Beethoven appears, in silhouette on the other side of the acoustic shell, with a cartoonish Viennese accent. Long conversation about the symphony and the possible culprits. Music is played by all six of the possible culprits, and Jason describes what makes each one unique: as he makes his descriptions, his words appear in a PowerPoint presentation on the acoustic shell. Intermission.

I was in the balcony in a box (so to speak) with the Colburns, and my old ka-ching friend Carolyn Davies, who has moved to the DC area. For the second half, though, I had to go backstage. Because I had lines. Lines! And a blue wig.

And, of course, the score to Beethoven's Fifth.

Jason started the second half by reviewing. Then, in random order (known in advance), other pieces were played by the same six composers.
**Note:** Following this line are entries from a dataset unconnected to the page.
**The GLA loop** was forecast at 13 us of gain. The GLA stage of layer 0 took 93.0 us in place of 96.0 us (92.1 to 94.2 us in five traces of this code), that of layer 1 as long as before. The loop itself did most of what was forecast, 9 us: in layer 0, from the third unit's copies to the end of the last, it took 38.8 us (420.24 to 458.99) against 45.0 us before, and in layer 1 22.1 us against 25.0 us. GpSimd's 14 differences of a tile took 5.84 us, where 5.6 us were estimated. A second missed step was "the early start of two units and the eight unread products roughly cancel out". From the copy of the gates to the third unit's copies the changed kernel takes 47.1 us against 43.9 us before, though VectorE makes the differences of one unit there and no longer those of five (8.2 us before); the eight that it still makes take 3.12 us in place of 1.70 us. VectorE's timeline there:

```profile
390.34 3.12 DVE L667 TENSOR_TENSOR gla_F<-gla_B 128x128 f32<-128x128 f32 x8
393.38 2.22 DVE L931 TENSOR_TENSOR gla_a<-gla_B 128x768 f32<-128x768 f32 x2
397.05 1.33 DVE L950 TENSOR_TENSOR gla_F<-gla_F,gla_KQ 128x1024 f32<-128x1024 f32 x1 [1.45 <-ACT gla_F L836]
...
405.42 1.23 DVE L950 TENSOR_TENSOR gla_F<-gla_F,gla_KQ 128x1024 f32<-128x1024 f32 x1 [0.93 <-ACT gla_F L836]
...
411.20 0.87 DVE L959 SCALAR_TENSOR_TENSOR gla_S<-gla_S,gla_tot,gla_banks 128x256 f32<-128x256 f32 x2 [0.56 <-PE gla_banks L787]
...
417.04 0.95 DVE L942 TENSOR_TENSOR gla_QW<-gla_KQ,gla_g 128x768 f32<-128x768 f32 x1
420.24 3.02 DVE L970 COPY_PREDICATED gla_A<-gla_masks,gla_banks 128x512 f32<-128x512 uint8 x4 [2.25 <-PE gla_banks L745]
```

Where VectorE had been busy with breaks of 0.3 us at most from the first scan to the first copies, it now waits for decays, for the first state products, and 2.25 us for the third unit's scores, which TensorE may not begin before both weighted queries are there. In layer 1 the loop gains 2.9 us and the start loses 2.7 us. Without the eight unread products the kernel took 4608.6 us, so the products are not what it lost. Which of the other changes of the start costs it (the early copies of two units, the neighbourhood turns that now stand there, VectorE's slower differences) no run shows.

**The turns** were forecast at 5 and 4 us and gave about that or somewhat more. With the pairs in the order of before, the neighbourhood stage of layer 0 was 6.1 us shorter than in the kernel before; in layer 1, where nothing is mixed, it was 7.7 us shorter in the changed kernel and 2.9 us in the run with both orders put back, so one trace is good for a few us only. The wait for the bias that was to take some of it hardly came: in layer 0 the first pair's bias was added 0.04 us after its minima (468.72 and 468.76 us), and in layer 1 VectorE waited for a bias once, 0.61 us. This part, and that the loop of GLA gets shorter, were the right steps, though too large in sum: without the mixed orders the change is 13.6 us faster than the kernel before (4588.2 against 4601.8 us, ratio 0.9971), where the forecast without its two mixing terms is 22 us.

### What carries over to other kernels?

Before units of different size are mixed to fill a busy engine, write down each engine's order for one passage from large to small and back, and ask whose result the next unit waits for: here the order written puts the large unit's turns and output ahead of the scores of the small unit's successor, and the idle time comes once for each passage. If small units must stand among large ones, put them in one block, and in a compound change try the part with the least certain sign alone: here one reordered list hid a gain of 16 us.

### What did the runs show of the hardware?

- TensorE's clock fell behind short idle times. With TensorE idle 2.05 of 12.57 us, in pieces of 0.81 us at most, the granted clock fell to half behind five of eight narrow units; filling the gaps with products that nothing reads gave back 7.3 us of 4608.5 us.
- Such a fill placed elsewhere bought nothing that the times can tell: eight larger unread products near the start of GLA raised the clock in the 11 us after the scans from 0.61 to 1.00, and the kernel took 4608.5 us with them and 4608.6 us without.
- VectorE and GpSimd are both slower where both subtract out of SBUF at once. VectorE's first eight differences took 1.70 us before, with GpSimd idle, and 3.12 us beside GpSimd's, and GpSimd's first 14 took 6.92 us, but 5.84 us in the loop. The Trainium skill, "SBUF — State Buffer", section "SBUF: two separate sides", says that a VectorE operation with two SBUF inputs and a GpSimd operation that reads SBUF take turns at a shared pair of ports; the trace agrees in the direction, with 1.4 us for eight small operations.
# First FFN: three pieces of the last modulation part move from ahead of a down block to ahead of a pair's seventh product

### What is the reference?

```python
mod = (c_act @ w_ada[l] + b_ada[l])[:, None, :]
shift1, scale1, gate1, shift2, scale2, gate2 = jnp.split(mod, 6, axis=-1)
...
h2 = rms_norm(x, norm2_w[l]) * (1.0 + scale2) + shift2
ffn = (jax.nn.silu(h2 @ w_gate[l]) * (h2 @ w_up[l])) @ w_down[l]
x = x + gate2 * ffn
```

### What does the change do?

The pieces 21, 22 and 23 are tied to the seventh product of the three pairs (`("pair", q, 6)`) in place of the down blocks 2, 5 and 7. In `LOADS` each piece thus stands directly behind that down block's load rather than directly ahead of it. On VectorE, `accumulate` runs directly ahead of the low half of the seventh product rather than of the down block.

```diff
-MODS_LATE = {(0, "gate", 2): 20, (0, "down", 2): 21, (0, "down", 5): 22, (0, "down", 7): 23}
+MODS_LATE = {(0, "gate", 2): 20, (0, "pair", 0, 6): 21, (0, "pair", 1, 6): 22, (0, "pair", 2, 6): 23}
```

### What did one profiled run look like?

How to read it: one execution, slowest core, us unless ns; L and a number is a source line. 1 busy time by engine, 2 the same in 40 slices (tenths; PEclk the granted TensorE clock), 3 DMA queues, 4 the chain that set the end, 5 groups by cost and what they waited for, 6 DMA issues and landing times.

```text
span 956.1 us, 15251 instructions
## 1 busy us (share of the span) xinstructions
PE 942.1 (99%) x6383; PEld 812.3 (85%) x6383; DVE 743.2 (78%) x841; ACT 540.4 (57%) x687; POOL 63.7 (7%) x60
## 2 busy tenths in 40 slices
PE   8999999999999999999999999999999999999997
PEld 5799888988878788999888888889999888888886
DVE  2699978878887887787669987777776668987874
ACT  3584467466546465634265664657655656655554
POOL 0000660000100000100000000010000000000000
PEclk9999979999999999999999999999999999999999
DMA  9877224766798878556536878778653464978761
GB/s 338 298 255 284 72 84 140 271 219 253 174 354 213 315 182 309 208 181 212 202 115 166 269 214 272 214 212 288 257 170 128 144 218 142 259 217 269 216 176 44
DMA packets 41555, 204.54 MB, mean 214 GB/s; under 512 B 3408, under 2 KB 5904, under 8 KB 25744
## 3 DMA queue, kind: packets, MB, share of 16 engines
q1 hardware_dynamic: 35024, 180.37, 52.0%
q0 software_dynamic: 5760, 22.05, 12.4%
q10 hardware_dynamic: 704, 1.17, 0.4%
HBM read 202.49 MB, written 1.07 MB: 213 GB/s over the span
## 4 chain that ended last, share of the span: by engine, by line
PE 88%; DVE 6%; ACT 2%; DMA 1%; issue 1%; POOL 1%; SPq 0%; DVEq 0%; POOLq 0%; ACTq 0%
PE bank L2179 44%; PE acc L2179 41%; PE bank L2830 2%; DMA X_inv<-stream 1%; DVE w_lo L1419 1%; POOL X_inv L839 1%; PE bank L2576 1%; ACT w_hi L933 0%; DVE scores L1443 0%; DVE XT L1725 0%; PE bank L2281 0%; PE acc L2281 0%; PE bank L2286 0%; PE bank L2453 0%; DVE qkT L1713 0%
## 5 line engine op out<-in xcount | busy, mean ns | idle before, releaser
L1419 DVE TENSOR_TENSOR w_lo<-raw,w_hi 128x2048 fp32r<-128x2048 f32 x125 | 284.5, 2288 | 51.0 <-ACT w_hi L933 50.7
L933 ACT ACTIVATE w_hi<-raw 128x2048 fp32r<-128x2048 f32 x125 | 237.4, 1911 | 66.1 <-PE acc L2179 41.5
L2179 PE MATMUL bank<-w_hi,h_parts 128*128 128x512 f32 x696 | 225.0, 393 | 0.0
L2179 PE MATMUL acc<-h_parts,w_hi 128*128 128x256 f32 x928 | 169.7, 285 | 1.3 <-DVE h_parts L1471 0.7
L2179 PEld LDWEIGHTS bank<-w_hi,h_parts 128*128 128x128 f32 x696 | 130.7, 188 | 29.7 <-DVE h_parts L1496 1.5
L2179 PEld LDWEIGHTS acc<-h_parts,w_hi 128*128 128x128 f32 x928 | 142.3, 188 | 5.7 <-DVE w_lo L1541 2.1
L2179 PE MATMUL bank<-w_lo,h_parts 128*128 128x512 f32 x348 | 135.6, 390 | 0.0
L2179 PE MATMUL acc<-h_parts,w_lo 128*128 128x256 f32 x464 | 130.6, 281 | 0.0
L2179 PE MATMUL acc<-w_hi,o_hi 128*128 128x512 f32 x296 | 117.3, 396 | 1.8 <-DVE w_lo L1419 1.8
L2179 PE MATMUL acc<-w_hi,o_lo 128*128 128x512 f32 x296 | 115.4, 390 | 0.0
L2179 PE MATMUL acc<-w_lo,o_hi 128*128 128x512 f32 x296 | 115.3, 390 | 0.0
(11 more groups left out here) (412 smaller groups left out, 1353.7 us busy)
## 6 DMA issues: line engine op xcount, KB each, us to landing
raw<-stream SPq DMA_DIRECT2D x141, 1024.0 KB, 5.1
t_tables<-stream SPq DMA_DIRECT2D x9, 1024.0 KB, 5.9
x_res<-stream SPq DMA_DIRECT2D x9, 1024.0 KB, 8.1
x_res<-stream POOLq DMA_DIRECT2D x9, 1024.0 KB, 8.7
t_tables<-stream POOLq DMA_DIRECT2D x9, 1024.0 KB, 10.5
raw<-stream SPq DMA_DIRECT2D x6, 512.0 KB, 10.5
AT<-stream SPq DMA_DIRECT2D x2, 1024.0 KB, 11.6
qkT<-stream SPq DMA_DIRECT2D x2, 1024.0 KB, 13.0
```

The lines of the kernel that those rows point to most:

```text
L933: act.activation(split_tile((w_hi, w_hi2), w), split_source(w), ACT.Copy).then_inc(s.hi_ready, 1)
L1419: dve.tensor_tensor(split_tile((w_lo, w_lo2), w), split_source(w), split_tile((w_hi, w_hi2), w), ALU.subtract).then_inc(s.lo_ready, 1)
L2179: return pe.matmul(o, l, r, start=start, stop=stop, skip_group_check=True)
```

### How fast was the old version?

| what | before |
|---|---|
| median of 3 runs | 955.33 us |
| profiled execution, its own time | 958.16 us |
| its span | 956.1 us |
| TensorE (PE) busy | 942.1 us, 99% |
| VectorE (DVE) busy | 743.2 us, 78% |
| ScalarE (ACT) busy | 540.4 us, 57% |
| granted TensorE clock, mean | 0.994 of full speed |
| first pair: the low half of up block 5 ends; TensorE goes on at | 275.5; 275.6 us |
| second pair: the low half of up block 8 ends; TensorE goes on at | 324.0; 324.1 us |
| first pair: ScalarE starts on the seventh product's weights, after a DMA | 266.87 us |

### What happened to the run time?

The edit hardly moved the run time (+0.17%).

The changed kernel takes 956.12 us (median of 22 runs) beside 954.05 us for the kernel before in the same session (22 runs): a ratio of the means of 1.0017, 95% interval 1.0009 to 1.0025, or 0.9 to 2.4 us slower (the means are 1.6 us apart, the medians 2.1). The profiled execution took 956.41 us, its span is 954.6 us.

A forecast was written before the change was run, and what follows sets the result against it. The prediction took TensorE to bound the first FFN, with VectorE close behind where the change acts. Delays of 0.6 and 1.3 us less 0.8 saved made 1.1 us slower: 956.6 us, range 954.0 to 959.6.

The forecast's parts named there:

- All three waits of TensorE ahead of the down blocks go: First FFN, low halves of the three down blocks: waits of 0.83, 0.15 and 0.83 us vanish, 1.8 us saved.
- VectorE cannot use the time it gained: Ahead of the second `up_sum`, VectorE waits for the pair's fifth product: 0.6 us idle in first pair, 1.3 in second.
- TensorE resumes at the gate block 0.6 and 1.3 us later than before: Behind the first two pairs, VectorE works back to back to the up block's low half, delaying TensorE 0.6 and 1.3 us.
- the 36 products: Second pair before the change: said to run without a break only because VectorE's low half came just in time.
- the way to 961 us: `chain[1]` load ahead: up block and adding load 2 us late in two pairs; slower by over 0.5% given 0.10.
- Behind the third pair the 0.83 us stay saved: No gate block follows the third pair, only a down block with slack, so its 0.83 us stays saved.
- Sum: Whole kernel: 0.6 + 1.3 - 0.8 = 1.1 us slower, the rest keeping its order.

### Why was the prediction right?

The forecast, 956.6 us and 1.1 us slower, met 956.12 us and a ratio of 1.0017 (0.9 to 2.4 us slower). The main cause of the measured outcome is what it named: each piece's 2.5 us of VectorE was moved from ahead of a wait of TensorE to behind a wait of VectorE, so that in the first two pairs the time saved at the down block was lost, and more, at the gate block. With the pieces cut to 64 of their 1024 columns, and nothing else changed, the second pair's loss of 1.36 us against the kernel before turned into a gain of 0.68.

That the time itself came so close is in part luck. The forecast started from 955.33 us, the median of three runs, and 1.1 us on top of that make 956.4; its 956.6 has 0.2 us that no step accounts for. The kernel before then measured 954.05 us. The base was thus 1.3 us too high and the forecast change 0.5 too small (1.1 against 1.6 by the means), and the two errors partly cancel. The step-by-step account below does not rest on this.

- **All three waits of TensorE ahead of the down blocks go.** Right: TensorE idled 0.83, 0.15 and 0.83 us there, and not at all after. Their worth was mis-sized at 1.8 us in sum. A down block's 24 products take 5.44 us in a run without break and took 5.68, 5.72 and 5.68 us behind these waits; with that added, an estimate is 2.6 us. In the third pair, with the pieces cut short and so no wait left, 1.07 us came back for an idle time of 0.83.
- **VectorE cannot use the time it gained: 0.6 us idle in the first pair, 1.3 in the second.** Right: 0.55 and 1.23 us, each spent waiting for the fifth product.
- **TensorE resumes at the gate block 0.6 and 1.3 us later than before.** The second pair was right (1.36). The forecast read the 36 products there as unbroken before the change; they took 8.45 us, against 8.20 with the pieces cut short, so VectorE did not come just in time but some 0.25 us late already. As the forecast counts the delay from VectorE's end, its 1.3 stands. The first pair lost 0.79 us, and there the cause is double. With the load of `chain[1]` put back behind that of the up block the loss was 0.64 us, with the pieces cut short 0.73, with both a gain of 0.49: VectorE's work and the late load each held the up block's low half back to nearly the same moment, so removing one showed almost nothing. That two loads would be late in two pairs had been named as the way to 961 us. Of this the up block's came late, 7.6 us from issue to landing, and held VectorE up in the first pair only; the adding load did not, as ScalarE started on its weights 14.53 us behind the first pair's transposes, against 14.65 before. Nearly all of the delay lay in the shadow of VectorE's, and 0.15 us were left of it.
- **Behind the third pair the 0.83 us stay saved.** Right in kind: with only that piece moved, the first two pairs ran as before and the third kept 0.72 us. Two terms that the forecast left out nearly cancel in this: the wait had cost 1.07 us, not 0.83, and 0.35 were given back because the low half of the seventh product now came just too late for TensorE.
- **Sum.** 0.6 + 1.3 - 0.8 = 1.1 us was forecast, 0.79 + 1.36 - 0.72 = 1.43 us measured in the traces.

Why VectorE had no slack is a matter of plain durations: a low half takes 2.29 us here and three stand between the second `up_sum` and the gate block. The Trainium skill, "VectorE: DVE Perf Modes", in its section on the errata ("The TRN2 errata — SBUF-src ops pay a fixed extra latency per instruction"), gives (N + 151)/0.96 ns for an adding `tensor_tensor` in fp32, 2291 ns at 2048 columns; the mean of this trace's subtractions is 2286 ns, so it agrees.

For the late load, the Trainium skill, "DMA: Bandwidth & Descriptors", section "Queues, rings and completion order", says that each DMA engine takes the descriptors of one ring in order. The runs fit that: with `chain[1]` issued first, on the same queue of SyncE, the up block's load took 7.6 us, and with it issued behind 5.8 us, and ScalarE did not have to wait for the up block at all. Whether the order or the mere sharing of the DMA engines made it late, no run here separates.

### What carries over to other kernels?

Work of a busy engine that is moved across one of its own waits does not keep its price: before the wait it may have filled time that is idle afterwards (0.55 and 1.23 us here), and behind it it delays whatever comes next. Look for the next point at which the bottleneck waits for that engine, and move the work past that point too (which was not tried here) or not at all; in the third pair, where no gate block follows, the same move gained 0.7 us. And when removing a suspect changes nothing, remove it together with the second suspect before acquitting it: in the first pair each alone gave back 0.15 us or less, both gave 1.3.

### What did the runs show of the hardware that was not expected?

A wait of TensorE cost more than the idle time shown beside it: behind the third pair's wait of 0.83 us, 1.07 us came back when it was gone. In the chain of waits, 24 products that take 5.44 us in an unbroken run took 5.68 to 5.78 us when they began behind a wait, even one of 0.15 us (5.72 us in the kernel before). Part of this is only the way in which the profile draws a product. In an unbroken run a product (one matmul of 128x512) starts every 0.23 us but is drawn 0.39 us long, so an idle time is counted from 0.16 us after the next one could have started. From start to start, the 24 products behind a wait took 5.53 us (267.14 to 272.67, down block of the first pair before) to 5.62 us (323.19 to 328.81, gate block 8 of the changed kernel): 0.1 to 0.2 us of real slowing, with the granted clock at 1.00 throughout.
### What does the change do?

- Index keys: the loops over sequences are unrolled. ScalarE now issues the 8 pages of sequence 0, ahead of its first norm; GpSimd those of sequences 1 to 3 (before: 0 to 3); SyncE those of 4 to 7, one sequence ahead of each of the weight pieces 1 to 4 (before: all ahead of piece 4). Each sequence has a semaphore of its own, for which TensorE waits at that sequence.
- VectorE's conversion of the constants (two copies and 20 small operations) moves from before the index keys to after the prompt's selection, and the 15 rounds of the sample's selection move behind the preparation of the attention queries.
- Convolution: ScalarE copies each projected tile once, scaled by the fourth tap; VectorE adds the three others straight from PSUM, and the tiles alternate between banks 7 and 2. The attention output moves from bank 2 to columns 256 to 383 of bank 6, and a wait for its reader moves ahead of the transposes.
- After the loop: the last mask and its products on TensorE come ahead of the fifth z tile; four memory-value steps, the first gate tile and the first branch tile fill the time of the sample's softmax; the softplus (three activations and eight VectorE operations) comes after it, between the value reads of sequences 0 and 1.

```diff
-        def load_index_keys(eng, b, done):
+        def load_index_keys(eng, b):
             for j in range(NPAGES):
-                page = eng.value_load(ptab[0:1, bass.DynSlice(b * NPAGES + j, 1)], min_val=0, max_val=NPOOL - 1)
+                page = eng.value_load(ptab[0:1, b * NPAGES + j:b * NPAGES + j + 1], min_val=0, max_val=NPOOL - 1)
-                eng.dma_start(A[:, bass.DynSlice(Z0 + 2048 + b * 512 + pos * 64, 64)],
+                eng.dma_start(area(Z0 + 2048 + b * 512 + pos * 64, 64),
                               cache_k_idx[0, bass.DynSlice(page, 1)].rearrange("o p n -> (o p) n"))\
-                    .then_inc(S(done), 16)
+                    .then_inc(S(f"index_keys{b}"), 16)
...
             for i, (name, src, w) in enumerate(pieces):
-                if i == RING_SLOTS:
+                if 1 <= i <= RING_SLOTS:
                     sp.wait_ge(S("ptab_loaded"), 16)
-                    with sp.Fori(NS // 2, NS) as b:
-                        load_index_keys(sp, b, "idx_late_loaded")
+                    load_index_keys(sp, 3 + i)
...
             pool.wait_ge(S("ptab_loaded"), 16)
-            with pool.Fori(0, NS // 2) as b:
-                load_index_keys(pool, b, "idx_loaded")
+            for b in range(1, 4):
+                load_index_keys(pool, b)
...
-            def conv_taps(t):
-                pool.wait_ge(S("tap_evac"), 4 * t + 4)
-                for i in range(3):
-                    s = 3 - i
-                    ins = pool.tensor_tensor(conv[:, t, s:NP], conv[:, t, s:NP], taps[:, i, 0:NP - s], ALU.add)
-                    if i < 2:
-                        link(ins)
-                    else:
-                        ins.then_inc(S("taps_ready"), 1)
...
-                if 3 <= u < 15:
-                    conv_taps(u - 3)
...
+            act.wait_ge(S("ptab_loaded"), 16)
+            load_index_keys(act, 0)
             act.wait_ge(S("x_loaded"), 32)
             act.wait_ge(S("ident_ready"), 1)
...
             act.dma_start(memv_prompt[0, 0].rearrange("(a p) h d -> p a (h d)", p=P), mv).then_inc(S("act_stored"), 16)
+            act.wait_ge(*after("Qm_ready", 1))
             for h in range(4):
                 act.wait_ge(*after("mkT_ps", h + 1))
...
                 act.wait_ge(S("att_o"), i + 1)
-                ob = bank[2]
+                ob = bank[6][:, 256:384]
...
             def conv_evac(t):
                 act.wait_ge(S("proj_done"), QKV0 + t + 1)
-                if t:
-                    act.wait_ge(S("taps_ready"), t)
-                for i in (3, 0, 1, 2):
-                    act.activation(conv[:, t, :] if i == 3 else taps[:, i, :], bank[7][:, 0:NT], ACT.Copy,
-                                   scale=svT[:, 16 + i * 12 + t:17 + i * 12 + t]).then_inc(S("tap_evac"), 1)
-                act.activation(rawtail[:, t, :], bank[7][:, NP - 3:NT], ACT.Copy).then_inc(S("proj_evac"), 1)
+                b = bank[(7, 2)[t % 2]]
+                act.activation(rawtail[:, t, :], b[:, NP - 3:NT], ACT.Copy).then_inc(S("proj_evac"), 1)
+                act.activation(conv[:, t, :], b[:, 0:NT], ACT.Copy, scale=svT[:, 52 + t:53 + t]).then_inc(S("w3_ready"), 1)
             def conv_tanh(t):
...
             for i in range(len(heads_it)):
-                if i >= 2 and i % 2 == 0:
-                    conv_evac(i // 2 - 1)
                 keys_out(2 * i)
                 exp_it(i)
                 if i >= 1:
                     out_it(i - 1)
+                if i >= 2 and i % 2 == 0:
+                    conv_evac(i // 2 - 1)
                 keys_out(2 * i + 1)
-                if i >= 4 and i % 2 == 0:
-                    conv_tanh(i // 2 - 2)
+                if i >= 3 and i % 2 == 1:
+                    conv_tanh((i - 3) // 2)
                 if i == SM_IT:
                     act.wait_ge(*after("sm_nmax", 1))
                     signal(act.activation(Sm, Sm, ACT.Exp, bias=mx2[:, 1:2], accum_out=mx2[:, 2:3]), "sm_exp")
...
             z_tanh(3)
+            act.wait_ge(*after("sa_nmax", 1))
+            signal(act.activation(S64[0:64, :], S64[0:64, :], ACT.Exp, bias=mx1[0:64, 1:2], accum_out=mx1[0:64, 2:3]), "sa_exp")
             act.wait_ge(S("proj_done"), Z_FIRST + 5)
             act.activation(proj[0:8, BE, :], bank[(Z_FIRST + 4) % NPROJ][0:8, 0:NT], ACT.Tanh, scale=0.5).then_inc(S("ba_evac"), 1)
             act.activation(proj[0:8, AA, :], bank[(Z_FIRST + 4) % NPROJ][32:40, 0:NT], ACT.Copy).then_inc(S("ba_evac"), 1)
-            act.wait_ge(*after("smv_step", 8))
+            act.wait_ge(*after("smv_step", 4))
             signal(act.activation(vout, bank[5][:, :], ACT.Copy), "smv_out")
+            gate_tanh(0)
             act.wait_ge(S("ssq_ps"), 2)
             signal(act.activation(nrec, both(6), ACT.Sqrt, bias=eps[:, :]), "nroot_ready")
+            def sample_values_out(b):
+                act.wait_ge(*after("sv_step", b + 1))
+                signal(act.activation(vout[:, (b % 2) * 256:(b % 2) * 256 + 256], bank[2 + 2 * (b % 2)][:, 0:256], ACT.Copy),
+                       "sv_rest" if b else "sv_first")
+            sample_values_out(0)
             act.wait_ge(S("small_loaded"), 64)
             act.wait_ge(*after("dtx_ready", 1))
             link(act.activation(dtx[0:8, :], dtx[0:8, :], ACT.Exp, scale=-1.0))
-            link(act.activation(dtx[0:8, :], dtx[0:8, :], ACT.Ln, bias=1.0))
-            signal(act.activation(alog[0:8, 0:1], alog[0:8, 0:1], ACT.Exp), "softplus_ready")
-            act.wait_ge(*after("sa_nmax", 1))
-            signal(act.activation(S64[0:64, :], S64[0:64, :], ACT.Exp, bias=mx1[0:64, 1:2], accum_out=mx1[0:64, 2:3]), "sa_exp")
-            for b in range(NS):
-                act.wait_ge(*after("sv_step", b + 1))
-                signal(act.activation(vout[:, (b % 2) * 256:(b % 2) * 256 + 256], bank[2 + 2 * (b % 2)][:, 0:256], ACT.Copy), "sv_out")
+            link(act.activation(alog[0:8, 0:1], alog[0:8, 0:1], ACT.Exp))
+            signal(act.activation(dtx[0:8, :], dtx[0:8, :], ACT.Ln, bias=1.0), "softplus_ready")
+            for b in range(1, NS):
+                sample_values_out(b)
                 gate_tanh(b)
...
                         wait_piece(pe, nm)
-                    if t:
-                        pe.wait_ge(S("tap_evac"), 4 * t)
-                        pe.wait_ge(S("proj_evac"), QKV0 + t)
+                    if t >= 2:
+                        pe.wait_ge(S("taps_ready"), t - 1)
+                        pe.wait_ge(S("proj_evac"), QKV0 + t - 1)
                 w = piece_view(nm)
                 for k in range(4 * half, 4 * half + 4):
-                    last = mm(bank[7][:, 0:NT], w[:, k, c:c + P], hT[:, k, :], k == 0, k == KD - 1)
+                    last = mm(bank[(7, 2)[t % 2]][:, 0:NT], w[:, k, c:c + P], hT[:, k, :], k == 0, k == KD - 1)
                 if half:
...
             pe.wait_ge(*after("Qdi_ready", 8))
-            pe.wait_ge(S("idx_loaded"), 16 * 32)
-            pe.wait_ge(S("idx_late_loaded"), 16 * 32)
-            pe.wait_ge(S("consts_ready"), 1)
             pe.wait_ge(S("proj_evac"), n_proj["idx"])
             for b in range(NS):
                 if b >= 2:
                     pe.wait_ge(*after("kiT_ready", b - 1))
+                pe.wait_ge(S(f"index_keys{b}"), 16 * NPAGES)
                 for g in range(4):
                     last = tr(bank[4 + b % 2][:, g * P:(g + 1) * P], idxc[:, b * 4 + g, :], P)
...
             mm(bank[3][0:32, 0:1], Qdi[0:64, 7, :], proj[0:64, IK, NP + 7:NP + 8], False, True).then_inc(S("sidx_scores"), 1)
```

I was fourth. As each piece went down, the PowerPoint part of the acoustic shell displayed stuff that was happening, as suggestions for the Clue Books.

After all six had happened, Jason announces to the crowd that they were now ready to solve the mystery. While he's talking, I, in blue wig, sheepishly try to sneak the Beethoven 5 score back onto Jason's stand. Jason sees me, takes off the wig and exclaims "it's David Rakowski!" and my startling visage appears on the acoustic shell. I apologize to Beethoven, let the audience know that they had just heard a world premiere, and excuse myself to go to the bathroom. Concert ends with a proper performance of the first movement of Beethoven's Fifth. I spend a small eternity afterwards autographing clue books from fans whose height averages four feet.

My triumphant day ends with eight hours of driving. Beltway, 95, NJ Turnpike, 287, Hutchinson Parkway, Merritt Parkway, Wilbur Cross Parkway, 84, 90, 290, 495, 117. The glamour never stops here in Davyland.